Quarterly filing dates
Form 369 is filed quarterly, which means that companies must be aware of the deadlines for filing this return.
The filing dates are as follows:
- First quarter (January to March): Until 30 April.
- Second quarter (April to June): Until 31 July.
- Third quarter (July to September): Until 31 October.
- Fourth quarter (October to December): Until 31 January of the following year.
It is essential that companies comply with these 369 deadlines to avoid surcharges and fines from the Tax Agency.
Missing any of these deadlines can result in tax complications that could affect business operations.
Status of taxpayers
The obligation to file Form 369 falls on those companies whose invoicing to final consumers in other EU countries exceeds 10,000 euros per year.
This includes both e-commerce companies and digital service providers.
Specific conditions include:
- Businesses making sales through their website to individuals in the EU.
- Businesses offering digital services to consumers in EU Member States.
Businesses that do not reach this threshold are not required to file Form 369 and may continue to file VAT returns with Form 303, as they did previously.
Consequences of non-compliance
Failure to file Form 369 within the stipulated deadlines can lead to various repercussions.
The most common consequences are:
- Fines and surcharges: The Tax Agency imposes penalties that can range from a percentage of the undeclared VAT to fixed fines for failure to file.
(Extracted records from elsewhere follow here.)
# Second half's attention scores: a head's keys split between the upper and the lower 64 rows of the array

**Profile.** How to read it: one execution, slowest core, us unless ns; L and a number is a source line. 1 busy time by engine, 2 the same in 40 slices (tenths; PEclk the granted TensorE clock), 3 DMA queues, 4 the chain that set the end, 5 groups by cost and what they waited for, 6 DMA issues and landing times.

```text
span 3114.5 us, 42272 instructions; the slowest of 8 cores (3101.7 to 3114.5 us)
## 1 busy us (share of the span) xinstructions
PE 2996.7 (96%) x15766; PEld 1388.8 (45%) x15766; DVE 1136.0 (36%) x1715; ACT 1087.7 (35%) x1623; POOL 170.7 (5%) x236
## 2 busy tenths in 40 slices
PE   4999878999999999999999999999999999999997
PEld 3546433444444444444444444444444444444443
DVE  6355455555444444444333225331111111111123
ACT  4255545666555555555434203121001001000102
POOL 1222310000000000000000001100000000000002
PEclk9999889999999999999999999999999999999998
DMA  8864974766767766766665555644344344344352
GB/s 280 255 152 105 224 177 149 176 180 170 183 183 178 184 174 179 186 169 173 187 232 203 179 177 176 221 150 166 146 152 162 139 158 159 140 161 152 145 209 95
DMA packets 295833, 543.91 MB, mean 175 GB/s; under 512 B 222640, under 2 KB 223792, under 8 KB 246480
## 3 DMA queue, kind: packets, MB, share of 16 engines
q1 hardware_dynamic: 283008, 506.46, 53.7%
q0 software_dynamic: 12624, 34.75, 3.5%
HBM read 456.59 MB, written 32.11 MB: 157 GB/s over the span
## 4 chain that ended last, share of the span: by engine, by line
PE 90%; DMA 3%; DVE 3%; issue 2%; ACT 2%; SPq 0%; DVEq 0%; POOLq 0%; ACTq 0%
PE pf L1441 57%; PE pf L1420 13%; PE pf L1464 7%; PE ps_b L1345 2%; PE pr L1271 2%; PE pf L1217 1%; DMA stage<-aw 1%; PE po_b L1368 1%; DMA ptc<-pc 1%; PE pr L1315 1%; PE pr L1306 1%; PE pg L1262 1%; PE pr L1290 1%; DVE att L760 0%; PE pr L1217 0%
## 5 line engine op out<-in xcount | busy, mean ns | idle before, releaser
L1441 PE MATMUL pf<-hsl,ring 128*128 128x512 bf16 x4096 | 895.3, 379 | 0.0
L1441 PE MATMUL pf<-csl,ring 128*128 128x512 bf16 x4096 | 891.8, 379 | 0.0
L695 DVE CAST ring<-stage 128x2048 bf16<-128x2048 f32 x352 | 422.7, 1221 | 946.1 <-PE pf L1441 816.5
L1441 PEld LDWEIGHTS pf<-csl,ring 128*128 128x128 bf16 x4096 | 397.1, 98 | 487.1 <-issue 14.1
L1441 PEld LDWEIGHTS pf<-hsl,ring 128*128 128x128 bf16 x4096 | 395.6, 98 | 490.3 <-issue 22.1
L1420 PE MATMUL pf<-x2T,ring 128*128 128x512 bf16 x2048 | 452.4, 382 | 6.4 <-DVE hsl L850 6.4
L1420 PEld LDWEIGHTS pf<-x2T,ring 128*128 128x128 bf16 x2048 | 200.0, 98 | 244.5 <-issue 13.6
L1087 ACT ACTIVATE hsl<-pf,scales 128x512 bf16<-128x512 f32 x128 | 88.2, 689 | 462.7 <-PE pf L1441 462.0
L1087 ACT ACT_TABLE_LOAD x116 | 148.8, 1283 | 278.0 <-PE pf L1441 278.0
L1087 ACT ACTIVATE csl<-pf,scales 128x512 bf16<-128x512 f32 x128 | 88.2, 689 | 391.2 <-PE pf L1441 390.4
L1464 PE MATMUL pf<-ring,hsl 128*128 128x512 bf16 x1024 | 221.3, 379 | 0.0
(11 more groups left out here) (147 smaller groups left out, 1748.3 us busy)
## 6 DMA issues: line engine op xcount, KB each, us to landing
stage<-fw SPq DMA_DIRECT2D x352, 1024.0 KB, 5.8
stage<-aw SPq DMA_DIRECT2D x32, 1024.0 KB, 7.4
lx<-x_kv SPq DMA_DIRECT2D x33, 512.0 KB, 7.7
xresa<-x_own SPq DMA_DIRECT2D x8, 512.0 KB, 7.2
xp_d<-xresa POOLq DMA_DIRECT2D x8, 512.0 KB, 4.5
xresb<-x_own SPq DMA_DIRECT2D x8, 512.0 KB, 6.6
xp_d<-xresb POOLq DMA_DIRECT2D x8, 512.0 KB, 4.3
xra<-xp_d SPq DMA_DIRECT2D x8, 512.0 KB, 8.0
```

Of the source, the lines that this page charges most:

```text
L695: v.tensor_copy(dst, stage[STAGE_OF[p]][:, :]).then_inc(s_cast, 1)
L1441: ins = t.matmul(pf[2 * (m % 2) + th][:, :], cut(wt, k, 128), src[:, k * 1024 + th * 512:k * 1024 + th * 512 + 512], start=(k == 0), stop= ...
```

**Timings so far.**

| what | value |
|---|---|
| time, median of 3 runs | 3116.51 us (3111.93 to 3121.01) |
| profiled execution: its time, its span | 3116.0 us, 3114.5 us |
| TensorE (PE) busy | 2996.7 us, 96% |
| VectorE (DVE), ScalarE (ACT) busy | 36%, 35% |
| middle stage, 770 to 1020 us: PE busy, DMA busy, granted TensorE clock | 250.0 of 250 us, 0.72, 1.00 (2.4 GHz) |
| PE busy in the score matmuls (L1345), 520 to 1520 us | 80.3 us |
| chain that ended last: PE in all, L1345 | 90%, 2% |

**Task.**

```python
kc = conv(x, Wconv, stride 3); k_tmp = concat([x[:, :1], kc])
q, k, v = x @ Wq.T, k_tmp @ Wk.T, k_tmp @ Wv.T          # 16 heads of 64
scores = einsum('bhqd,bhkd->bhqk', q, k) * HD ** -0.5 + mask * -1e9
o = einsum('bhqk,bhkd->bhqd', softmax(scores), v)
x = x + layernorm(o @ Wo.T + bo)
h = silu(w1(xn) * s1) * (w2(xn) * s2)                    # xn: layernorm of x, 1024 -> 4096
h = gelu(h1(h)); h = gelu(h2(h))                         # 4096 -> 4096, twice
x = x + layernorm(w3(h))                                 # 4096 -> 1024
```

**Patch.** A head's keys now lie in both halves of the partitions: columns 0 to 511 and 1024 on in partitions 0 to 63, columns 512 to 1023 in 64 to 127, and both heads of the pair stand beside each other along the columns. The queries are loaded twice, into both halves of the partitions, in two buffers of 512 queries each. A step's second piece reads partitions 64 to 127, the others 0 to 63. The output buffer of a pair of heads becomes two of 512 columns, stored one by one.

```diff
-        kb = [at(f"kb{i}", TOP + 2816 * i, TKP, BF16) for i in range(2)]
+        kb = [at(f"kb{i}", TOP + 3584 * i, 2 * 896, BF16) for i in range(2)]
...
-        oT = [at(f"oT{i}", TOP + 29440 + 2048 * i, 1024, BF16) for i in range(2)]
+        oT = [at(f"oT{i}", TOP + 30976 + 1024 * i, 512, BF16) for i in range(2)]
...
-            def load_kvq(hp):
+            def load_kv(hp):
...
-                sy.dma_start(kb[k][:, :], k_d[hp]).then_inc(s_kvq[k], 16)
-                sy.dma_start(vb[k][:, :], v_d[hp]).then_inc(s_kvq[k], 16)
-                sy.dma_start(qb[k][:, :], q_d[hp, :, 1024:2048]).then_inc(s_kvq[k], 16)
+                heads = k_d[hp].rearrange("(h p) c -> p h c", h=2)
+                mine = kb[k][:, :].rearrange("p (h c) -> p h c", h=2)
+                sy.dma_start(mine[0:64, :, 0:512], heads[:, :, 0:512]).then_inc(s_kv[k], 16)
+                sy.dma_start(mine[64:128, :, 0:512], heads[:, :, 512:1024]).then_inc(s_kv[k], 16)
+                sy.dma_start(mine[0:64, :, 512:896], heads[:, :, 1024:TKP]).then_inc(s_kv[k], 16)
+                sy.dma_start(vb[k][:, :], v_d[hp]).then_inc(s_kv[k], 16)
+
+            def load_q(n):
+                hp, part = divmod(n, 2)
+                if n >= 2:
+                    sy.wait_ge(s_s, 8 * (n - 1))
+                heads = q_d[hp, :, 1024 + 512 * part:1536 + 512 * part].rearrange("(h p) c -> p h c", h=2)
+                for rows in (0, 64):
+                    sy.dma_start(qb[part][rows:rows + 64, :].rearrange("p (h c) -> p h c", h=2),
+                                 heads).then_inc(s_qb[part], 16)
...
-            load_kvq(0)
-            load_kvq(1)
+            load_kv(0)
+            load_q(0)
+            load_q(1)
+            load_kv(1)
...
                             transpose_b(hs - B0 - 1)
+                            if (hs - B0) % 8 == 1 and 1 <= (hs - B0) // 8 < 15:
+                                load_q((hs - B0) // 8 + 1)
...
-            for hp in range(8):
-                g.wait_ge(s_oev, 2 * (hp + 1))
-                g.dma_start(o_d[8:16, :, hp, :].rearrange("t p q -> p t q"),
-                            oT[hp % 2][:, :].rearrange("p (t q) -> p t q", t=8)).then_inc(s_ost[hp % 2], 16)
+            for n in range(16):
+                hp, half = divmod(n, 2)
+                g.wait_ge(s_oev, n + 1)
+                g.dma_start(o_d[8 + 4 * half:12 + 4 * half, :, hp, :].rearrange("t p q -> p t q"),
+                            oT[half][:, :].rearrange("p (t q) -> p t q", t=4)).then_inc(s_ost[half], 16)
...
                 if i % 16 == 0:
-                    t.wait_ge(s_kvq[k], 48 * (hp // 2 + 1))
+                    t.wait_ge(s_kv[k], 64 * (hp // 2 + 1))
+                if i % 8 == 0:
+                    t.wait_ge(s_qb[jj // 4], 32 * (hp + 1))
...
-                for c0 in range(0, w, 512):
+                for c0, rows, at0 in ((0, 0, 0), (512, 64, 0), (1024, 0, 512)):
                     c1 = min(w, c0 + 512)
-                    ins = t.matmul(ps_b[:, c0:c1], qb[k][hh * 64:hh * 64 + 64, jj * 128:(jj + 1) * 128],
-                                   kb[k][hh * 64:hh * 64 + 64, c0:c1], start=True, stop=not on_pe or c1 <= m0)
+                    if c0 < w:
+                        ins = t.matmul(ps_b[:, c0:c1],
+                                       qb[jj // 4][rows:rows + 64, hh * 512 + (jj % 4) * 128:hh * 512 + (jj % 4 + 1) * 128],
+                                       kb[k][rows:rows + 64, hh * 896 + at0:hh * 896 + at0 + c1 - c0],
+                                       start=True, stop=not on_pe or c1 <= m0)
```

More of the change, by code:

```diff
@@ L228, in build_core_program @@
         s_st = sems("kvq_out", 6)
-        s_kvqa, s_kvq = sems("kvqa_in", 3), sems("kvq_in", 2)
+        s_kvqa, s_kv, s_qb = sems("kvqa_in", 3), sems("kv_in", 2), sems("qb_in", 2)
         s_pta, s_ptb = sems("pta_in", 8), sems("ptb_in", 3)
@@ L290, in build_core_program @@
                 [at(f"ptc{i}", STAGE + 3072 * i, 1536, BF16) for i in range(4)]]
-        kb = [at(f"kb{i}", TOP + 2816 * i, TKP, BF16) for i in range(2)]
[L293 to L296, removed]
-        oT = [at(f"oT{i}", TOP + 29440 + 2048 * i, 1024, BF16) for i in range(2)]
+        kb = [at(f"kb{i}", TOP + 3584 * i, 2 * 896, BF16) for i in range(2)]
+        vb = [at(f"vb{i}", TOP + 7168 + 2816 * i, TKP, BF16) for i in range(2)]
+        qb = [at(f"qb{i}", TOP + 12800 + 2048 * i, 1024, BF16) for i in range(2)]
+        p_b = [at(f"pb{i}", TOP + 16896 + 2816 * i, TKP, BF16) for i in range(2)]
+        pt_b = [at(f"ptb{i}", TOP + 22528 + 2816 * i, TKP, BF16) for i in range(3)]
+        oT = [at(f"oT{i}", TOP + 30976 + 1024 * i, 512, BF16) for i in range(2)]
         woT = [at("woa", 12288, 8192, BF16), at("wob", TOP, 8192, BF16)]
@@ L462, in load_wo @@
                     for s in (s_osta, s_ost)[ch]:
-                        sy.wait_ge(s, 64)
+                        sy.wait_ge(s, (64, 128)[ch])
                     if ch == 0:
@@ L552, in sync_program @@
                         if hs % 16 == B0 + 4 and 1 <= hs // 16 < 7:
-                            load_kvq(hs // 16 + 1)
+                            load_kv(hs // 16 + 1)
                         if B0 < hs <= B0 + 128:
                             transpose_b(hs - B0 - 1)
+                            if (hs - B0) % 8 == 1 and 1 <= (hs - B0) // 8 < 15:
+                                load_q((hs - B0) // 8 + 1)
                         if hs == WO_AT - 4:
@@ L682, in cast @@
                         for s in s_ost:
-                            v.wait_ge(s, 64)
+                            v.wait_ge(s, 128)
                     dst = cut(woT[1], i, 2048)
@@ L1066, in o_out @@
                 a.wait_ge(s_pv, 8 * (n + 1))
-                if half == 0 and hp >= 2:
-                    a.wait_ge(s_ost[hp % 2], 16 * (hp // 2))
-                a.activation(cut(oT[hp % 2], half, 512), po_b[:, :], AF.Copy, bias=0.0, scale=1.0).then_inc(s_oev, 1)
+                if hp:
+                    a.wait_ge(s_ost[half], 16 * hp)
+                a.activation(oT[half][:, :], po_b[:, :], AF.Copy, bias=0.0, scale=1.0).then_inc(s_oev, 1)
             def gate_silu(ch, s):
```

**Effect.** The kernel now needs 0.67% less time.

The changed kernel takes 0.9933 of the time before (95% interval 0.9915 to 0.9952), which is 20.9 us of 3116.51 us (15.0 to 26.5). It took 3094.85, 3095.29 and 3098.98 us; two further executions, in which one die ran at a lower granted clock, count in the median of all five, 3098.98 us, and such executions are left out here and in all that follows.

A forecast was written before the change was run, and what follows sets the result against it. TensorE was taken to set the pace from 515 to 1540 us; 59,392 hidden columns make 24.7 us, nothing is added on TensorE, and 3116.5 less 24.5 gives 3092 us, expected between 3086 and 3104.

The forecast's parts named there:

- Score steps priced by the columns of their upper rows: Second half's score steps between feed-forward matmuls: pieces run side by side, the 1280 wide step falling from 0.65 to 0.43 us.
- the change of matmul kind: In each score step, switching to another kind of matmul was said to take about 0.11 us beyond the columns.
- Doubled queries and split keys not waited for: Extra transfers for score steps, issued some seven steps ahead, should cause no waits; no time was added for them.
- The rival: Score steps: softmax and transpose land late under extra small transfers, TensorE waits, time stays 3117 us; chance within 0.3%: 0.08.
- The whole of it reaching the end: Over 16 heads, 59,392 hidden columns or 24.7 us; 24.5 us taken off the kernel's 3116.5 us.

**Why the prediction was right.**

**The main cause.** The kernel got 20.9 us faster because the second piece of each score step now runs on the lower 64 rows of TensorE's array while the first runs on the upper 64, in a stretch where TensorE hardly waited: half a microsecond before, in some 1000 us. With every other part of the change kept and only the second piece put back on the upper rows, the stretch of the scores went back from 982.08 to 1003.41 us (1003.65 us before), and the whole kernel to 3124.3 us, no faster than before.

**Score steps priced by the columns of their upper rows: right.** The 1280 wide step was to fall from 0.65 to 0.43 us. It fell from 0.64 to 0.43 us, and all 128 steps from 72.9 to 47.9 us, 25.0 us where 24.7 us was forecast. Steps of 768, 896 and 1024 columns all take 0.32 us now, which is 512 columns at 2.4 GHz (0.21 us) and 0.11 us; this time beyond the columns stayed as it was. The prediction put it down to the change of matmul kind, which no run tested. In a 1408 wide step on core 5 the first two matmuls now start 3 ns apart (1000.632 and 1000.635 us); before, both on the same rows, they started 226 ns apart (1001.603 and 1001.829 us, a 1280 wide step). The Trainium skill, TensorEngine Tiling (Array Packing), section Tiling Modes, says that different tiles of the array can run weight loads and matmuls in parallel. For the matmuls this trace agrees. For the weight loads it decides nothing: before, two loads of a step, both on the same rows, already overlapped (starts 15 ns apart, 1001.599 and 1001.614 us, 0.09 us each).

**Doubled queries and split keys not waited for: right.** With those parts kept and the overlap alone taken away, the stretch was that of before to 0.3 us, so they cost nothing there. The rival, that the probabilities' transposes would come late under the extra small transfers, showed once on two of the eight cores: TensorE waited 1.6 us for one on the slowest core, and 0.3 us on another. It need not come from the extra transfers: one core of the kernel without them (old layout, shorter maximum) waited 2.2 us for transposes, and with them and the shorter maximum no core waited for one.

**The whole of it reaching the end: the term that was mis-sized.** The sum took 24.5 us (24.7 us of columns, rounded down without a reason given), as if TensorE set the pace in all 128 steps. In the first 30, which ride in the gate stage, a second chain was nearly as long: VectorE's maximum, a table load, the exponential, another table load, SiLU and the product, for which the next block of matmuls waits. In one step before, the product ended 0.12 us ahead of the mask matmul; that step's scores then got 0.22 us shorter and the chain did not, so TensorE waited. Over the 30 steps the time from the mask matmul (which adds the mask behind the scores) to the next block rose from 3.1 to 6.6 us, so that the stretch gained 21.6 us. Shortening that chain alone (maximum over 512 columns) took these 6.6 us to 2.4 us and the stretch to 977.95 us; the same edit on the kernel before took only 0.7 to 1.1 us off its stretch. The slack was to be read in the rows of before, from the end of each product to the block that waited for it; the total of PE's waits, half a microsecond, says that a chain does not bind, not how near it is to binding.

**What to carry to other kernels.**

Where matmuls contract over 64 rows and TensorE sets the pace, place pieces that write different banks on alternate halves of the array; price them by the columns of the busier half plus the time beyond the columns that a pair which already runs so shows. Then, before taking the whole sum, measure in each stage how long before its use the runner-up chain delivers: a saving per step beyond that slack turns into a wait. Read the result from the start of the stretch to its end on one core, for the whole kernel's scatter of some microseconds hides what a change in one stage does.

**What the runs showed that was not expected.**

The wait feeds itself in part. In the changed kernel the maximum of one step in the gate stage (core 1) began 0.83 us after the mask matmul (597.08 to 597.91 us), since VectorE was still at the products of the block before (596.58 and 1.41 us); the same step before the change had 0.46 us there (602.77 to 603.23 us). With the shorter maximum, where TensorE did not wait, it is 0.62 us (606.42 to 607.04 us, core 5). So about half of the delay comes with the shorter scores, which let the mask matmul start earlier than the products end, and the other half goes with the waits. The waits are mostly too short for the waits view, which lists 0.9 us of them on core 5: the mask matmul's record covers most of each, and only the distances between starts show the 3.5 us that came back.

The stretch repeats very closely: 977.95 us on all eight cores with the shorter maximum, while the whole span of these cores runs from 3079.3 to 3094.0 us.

- Loss of entitlement: Non-compliant companies may lose access to favourable tax regimes.
- Tax demands and inspections: Non-compliance may result in more exhaustive tax audits, which could damage the stability and reputation of the company.
It is therefore crucial that companies keep a close eye on their tax obligations when filing Form 369 to avoid any legal or financial complications.
Form 369 In a nutshell
If you sell in Europe and in one country or in total you exceed the €10,000 barrier, the following quarter you will have to declare the VAT of those countries.
In other words, you will have to know the VAT of all the countries in which you sell and put it on your declaration form 369.
In other words, up to 10.000 1000 € your customers pay you the Spanish VAT and if you exceed that limit, your customers will have to pay you the VAT of where your customer is from.